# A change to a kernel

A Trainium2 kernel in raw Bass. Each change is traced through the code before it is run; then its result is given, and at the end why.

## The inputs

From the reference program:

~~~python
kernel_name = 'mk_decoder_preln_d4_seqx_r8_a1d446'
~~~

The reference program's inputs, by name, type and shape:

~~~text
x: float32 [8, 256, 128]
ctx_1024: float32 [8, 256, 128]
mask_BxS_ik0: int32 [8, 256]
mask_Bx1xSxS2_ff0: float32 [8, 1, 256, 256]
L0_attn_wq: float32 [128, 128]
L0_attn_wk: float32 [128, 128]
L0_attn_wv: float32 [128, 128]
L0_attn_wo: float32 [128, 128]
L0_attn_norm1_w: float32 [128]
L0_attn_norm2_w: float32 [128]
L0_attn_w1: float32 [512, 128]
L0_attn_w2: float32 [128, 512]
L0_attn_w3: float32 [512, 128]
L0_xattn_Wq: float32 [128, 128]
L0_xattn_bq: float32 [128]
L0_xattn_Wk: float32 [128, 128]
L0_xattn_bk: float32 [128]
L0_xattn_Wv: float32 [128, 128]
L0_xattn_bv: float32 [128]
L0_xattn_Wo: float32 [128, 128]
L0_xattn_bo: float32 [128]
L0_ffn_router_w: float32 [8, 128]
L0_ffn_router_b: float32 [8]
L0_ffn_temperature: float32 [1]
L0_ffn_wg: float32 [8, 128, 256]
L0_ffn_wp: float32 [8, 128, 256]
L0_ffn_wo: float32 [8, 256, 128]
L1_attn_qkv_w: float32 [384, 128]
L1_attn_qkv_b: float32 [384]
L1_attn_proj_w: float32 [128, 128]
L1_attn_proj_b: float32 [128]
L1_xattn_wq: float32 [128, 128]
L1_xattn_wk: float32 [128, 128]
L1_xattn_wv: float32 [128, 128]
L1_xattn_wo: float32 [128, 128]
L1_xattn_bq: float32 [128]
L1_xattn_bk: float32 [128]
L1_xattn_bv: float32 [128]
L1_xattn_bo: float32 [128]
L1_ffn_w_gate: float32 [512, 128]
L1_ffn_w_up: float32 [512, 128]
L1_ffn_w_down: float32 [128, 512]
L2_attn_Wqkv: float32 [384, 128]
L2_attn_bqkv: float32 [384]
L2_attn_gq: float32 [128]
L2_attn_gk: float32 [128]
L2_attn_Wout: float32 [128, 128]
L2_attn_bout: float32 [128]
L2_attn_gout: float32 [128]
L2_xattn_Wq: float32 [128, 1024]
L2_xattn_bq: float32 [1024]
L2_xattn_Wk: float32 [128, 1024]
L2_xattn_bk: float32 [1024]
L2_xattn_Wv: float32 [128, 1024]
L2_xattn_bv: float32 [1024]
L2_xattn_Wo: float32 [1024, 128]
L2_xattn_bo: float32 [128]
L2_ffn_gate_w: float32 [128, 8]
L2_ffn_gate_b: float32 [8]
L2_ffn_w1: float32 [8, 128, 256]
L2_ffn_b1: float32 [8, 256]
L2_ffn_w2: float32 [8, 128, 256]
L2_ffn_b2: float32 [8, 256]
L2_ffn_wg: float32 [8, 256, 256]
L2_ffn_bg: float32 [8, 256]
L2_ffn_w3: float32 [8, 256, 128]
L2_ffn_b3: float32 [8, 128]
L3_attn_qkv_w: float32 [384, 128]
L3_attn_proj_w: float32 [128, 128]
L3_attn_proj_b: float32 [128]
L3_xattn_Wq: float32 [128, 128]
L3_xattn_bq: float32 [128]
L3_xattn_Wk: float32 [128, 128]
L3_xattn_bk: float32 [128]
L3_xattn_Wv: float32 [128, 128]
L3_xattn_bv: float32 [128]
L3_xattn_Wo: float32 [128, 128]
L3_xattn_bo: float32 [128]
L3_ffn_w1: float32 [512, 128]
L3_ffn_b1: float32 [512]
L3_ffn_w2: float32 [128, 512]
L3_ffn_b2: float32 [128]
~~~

*Work required*
Each line above should appear again, reproduced exactly.

*Exercise result*
# A change to a kernel

A Trainium2 kernel in raw Bass. Each change is traced through the code before it is run; then its result is given, and at the end why.

## The inputs

From the reference program:

~~~python
kernel_name = 'mk_decoder_preln_d4_seqx_r8_a1d446'
~~~

The reference program's inputs, by name, type and shape:

~~~text
x: float32 [8, 256, 128]
ctx_1024: float32 [8, 256, 128]
mask_BxS_ik0: int32 [8, 256]
mask_Bx1xSxS2_ff0: float32 [8, 1, 256, 256]
L0_attn_wq: float32 [128, 128]
L0_attn_wk: float32 [128, 128]
L0_attn_wv: float32 [128, 128]
L0_attn_wo: float32 [128, 128]
L0_attn_norm1_w: float32 [128]
L0_attn_norm2_w: float32 [128]
L0_attn_w1: float32 [512, 128]
L0_attn_w2: float32 [128, 512]
L0_attn_w3: float32 [512, 128]
L0_xattn_Wq: float32 [128, 128]
L0_xattn_bq: float32 [128]
L0_xattn_Wk: float32 [128, 128]
L0_xattn_bk: float32 [128]
L0_xattn_Wv: float32 [128, 128]
L0_xattn_bv: float32 [128]
L0_xattn_Wo: float32 [128, 128]
L0_xattn_bo: float32 [128]
L0_ffn_router_w: float32 [8, 128]
L0_ffn_router_b: float32 [8]
L0_ffn_temperature: float32 [1]
L0_ffn_wg: float32 [8, 128, 256]
L0_ffn_wp: float32 [8, 128, 256]
L0_ffn_wo: float32 [8, 256, 128]
L1_attn_qkv_w: float32 [384, 128]
L1_attn_qkv_b: float32 [384]
L1_attn_proj_w: float32 [128, 128]
L1_attn_proj_b: float32 [128]
L1_xattn_wq: float32 [128, 128]
L1_xattn_wk: float32 [128, 128]
L1_xattn_wv: float32 [128, 128]
L1_xattn_wo: float32 [128, 128]
L1_xattn_bq: float32 [128]
L1_xattn_bk: float32 [128]
L1_xattn_bv: float32 [128]
L1_xattn_bo: float32 [128]
L1_ffn_w_gate: float32 [512, 128]
L1_ffn_w_up: float32 [512, 128]
L1_ffn_w_down: float32 [128, 512]
L2_attn_Wqkv: float32 [384, 128]
L2_attn_bqkv: float32 [384]
L2_attn_gq: float32 [128]
L2_attn_gk: float32 [128]
L2_attn_Wout: float32 [128, 128]
L2_attn_bout: float32 [128]
L2_attn_gout: float32 [128]
L2_xattn_Wq: float32 [128, 1024]
L2_xattn_bq: float32 [1024]
L2_xattn_Wk: float32 [128, 1024]
L2_xattn_bk: float32 [1024]
L2_xattn_Wv: float32 [128, 1024]
L2_xattn_bv: float32 [1024]
L2_xattn_Wo: float32 [1024, 128]
L2_xattn_bo: float32 [128]
L2_ffn_gate_w: float32 [128, 8]
L2_ffn_gate_b: float32 [8]
L2_ffn_w1: float32 [8, 128, 256]
L2_ffn_b1: float32 [8, 256]
L2_ffn_w2: float32 [8, 128, 256]
L2_ffn_b2: float32 [8, 256]
L2_ffn_wg: float32 [8, 256, 256]
L2_ffn_bg: float32 [8, 256]
L2_ffn_w3: float32 [8, 256, 128]
L2_ffn_b3: float32 [8, 128]
L3_attn_qkv_w: float32 [384, 128]
L3_attn_proj_w: float32 [128, 128]
L3_attn_proj_b: float32 [128]
L3_xattn_Wq: float32 [128, 128]
L3_xattn_bq: float32 [128]
L3_xattn_Wk: float32 [128, 128]
L3_xattn_bk: float32 [128]
L3_xattn_Wv: float32 [128, 128]
L3_xattn_bv: float32 [128]
L3_xattn_Wo: float32 [128, 128]
L3_xattn_bo: float32 [128]
L3_ffn_w1: float32 [512, 128]
L3_ffn_b1: float32 [512]
L3_ffn_w2: float32 [128, 512]
L3_ffn_b2: float32 [128]
~~~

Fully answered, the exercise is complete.